Task objective
Counting the line with "L0_attn_Wq: float16 [512, 512]" as the last one, copy out the lines of the data exactly from the first onward.

Data supplied
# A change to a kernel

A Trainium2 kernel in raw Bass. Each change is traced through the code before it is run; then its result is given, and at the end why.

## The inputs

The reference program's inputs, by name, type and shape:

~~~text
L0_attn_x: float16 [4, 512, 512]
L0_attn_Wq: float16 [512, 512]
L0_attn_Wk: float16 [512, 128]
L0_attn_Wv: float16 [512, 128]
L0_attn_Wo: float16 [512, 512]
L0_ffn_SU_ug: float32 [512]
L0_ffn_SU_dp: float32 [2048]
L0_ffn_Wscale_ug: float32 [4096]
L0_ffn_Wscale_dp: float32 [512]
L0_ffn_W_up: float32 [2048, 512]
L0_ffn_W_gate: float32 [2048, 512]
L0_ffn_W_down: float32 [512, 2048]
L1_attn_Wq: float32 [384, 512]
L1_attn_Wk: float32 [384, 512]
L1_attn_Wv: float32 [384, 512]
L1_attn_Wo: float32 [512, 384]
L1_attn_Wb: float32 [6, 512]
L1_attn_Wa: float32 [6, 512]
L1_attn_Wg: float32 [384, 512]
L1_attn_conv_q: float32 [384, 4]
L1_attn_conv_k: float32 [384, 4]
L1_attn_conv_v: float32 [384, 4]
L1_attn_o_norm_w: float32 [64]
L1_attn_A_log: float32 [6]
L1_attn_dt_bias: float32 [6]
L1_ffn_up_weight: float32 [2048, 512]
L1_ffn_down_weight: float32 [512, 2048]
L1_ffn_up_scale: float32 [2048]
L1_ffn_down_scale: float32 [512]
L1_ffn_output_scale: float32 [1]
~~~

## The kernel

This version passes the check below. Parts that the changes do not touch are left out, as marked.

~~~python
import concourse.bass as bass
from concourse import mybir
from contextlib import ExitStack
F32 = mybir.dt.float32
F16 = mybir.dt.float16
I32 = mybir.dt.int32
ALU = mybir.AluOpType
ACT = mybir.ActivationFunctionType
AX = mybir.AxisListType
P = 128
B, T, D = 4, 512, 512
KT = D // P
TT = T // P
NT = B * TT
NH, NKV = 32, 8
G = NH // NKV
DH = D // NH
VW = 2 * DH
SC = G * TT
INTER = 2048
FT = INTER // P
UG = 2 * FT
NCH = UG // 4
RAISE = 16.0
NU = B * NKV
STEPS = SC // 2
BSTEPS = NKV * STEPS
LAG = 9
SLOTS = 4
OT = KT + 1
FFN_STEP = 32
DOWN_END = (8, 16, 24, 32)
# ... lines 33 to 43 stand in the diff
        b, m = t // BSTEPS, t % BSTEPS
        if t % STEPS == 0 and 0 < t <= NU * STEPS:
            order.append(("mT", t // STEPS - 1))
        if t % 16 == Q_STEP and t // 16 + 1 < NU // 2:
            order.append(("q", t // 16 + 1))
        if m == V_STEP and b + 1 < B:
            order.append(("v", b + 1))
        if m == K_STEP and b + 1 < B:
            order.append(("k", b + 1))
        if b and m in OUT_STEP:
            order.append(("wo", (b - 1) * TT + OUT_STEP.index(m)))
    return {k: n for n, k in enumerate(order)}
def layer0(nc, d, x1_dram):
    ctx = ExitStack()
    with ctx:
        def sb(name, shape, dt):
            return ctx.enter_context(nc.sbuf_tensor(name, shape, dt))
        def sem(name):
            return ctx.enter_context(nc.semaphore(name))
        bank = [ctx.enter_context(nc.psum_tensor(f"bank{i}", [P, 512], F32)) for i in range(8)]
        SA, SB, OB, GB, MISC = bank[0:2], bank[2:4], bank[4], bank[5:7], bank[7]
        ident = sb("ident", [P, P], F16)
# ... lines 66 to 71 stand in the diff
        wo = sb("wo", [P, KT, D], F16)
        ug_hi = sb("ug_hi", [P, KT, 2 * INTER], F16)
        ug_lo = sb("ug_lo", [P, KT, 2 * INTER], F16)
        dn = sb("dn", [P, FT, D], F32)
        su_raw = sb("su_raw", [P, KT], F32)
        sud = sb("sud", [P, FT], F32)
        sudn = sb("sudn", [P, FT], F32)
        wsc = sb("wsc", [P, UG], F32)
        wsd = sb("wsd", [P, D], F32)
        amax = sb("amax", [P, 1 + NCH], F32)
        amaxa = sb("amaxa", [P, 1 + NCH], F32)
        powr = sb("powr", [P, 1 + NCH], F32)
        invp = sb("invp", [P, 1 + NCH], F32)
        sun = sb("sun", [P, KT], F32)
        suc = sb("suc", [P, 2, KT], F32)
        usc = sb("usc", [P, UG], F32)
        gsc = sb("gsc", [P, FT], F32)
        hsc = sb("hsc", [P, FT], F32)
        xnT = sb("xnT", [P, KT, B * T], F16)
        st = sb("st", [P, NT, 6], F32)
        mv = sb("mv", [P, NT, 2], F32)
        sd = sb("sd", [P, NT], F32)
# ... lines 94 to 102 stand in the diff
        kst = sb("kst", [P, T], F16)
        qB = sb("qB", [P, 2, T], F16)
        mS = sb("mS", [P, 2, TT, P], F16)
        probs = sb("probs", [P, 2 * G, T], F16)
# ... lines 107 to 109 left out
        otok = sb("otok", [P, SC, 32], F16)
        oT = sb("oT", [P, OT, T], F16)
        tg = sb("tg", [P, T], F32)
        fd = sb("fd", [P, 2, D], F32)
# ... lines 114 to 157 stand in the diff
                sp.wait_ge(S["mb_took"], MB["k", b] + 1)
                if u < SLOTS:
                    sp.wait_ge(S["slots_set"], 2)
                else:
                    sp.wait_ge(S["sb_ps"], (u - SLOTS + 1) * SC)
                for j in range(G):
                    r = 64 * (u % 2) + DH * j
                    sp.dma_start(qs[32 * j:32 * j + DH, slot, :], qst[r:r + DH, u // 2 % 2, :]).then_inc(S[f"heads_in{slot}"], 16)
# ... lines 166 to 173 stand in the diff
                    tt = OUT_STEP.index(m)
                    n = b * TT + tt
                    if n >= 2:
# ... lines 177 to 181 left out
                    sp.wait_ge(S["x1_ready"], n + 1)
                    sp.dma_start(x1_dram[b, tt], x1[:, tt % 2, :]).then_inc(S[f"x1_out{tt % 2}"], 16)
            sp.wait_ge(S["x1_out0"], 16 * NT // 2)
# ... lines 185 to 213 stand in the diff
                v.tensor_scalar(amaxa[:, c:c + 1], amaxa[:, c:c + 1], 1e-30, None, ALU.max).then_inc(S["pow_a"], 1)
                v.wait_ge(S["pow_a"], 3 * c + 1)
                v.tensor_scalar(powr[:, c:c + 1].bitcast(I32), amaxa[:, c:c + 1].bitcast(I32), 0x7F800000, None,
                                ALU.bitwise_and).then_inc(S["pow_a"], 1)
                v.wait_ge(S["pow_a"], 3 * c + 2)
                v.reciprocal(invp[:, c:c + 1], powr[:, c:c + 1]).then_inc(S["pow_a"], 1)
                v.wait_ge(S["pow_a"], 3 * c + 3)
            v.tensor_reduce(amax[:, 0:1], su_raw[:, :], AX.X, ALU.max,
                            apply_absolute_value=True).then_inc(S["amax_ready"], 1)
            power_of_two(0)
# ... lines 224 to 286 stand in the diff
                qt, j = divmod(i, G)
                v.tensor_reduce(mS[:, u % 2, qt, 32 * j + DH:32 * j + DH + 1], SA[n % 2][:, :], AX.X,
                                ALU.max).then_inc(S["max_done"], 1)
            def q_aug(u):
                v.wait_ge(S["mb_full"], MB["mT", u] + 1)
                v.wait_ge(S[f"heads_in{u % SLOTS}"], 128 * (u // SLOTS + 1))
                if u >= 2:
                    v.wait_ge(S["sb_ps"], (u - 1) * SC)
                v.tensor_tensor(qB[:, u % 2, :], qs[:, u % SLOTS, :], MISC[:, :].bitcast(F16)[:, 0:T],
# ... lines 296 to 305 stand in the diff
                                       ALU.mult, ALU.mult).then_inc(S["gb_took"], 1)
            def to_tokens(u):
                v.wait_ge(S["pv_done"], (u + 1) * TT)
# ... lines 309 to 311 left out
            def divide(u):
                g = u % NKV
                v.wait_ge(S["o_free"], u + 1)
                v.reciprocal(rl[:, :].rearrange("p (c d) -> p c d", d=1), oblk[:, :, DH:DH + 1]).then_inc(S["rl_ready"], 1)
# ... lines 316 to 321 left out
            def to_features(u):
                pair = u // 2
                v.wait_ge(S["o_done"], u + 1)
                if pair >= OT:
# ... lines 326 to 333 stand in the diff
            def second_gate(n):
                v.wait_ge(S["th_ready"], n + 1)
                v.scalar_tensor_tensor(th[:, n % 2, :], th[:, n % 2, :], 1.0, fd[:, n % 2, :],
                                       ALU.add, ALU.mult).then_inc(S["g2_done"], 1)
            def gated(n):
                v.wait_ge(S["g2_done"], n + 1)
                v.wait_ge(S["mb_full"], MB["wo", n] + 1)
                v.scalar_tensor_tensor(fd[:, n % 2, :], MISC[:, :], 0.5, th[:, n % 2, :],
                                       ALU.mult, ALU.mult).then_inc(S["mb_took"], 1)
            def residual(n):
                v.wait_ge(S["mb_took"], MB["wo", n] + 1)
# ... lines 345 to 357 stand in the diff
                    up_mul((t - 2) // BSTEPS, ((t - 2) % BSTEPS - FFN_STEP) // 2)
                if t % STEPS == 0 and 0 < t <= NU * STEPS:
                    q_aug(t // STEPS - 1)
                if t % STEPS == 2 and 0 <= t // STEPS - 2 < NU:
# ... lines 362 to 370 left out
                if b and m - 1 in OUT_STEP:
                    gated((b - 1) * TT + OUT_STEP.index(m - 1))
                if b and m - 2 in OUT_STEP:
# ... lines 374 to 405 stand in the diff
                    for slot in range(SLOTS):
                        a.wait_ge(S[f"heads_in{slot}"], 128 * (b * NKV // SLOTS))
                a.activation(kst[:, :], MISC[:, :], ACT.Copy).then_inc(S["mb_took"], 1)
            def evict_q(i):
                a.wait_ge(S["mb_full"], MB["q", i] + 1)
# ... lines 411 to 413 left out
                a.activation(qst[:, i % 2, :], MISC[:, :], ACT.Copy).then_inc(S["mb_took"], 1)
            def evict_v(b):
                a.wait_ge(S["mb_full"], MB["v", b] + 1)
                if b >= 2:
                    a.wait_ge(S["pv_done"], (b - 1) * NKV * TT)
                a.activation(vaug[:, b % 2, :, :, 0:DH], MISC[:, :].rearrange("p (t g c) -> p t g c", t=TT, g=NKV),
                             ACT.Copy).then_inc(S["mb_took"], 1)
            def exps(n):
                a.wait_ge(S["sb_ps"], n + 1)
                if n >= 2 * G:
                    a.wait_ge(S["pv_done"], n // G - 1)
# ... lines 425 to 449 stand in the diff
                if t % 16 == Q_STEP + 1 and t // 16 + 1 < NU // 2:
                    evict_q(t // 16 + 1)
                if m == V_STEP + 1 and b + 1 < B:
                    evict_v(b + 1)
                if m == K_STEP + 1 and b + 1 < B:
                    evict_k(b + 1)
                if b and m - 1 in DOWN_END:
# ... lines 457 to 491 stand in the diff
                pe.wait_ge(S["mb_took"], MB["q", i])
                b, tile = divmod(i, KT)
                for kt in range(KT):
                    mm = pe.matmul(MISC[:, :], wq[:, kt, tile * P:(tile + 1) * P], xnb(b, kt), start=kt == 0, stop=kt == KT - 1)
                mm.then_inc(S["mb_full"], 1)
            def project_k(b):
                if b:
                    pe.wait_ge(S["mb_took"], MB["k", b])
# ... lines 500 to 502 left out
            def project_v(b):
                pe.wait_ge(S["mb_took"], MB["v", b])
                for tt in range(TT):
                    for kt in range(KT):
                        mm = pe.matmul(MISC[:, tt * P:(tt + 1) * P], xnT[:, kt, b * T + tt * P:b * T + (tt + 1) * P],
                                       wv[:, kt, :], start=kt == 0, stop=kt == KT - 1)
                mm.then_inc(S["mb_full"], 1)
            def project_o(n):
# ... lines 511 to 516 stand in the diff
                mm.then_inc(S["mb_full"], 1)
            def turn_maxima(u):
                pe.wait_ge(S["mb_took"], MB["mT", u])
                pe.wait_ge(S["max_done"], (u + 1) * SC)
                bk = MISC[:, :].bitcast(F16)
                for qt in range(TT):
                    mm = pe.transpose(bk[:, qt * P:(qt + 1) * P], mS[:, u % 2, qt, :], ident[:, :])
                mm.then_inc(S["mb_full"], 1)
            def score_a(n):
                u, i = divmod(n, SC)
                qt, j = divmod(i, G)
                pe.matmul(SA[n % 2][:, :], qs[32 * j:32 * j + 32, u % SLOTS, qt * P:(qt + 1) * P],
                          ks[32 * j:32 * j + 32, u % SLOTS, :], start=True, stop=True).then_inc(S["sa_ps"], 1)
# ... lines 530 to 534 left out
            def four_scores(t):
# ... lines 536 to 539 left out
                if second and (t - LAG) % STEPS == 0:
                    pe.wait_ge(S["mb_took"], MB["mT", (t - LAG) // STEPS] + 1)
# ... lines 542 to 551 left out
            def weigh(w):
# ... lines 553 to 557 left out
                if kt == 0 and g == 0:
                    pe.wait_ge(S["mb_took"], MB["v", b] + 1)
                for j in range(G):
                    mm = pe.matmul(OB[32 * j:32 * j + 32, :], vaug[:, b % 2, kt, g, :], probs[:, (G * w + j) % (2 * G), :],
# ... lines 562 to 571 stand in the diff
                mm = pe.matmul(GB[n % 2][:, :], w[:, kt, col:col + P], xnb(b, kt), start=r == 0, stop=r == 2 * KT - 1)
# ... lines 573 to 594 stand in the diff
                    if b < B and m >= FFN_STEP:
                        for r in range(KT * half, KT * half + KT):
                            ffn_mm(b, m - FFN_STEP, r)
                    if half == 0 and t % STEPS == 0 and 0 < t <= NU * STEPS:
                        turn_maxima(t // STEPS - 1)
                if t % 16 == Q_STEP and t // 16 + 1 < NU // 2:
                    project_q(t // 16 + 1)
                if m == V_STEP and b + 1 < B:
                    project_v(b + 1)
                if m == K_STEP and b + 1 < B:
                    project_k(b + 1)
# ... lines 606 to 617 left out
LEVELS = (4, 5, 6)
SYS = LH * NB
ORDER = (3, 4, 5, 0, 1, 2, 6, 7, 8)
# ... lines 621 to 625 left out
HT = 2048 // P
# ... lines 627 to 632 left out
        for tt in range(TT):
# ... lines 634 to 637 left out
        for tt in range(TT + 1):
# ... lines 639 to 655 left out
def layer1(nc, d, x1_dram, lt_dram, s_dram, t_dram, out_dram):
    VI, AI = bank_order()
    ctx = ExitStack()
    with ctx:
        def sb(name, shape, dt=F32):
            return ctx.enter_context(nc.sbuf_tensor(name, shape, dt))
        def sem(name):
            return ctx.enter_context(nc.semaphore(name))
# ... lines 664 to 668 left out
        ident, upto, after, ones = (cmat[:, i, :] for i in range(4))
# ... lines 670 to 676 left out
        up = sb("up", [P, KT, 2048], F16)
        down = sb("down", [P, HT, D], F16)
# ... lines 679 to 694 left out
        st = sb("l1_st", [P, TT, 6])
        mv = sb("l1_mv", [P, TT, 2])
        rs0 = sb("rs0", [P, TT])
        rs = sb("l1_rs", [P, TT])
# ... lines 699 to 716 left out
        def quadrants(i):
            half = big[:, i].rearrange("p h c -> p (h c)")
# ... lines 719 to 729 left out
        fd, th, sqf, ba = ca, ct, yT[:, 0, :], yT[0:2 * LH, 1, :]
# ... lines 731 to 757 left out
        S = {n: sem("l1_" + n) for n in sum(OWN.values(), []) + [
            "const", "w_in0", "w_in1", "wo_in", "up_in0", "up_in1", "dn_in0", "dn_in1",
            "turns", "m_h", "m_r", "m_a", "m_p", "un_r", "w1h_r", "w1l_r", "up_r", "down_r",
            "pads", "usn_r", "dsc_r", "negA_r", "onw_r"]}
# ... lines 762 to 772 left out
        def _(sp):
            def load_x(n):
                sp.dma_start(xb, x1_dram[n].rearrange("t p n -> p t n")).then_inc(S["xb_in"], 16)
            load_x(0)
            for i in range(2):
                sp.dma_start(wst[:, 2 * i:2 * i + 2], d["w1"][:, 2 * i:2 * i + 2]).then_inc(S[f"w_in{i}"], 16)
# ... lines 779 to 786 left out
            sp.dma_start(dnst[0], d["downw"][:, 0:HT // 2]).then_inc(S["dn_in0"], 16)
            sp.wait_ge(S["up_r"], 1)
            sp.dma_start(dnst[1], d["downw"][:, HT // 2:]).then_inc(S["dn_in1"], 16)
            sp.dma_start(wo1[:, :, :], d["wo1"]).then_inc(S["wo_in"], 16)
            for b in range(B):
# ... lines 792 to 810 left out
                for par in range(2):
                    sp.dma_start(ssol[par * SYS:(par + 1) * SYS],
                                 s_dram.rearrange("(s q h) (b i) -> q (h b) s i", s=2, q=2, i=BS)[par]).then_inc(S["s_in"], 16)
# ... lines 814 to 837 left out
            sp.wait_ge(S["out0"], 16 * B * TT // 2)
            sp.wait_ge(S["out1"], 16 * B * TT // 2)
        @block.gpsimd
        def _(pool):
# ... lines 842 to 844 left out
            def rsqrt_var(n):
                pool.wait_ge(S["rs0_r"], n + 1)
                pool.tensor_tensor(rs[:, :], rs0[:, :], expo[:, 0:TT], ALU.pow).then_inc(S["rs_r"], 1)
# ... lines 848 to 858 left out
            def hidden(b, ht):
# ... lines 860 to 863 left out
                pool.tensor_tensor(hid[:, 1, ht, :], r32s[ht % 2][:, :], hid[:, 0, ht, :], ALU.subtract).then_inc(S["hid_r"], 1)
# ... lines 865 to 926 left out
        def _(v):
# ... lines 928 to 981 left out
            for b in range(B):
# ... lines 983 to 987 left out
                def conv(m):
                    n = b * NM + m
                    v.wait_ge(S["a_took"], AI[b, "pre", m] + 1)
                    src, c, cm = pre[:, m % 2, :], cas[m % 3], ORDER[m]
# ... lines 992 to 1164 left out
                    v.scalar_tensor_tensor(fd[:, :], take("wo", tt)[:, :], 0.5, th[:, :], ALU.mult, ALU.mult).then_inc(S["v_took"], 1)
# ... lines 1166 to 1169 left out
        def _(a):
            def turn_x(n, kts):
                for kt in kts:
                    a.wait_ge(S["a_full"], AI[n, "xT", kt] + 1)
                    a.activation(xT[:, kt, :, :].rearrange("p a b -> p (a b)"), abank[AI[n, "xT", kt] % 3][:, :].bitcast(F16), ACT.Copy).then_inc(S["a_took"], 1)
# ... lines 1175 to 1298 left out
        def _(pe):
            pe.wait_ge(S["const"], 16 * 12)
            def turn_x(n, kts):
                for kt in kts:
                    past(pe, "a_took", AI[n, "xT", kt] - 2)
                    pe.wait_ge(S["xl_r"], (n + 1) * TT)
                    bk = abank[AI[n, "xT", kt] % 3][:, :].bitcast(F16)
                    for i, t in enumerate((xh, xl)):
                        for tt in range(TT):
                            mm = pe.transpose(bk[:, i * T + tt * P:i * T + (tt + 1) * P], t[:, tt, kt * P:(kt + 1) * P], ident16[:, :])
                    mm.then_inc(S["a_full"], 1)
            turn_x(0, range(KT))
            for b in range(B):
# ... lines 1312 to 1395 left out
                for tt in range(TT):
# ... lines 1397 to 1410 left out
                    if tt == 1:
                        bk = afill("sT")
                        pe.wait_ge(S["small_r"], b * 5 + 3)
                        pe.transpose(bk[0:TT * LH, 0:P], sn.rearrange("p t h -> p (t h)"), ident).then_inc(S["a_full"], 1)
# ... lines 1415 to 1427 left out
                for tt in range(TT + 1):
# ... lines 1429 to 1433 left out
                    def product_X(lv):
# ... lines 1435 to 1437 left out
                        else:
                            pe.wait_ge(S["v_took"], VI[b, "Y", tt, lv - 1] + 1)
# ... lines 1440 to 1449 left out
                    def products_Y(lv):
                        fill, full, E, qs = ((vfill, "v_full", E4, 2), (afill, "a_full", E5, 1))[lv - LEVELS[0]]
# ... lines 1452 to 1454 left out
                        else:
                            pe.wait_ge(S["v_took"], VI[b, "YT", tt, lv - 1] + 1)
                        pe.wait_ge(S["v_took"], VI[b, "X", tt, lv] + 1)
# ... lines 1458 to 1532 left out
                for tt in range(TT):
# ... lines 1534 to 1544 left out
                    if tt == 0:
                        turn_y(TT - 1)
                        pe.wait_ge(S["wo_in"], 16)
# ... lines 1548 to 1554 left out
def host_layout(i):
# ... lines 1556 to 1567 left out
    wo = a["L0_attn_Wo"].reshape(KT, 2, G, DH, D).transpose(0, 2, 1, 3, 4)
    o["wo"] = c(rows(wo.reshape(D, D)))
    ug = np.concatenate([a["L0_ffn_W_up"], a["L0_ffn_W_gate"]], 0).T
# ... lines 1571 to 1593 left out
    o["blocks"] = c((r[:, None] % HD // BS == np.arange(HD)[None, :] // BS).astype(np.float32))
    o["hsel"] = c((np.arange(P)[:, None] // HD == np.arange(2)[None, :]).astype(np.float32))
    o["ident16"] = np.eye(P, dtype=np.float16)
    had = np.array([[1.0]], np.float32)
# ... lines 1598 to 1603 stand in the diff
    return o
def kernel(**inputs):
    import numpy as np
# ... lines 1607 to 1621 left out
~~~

Task response
# A change to a kernel

A Trainium2 kernel in raw Bass. Each change is traced through the code before it is run; then its result is given, and at the end why.

## The inputs

The reference program's inputs, by name, type and shape:

~~~text
L0_attn_x: float16 [4, 512, 512]
L0_attn_Wq: float16 [512, 512]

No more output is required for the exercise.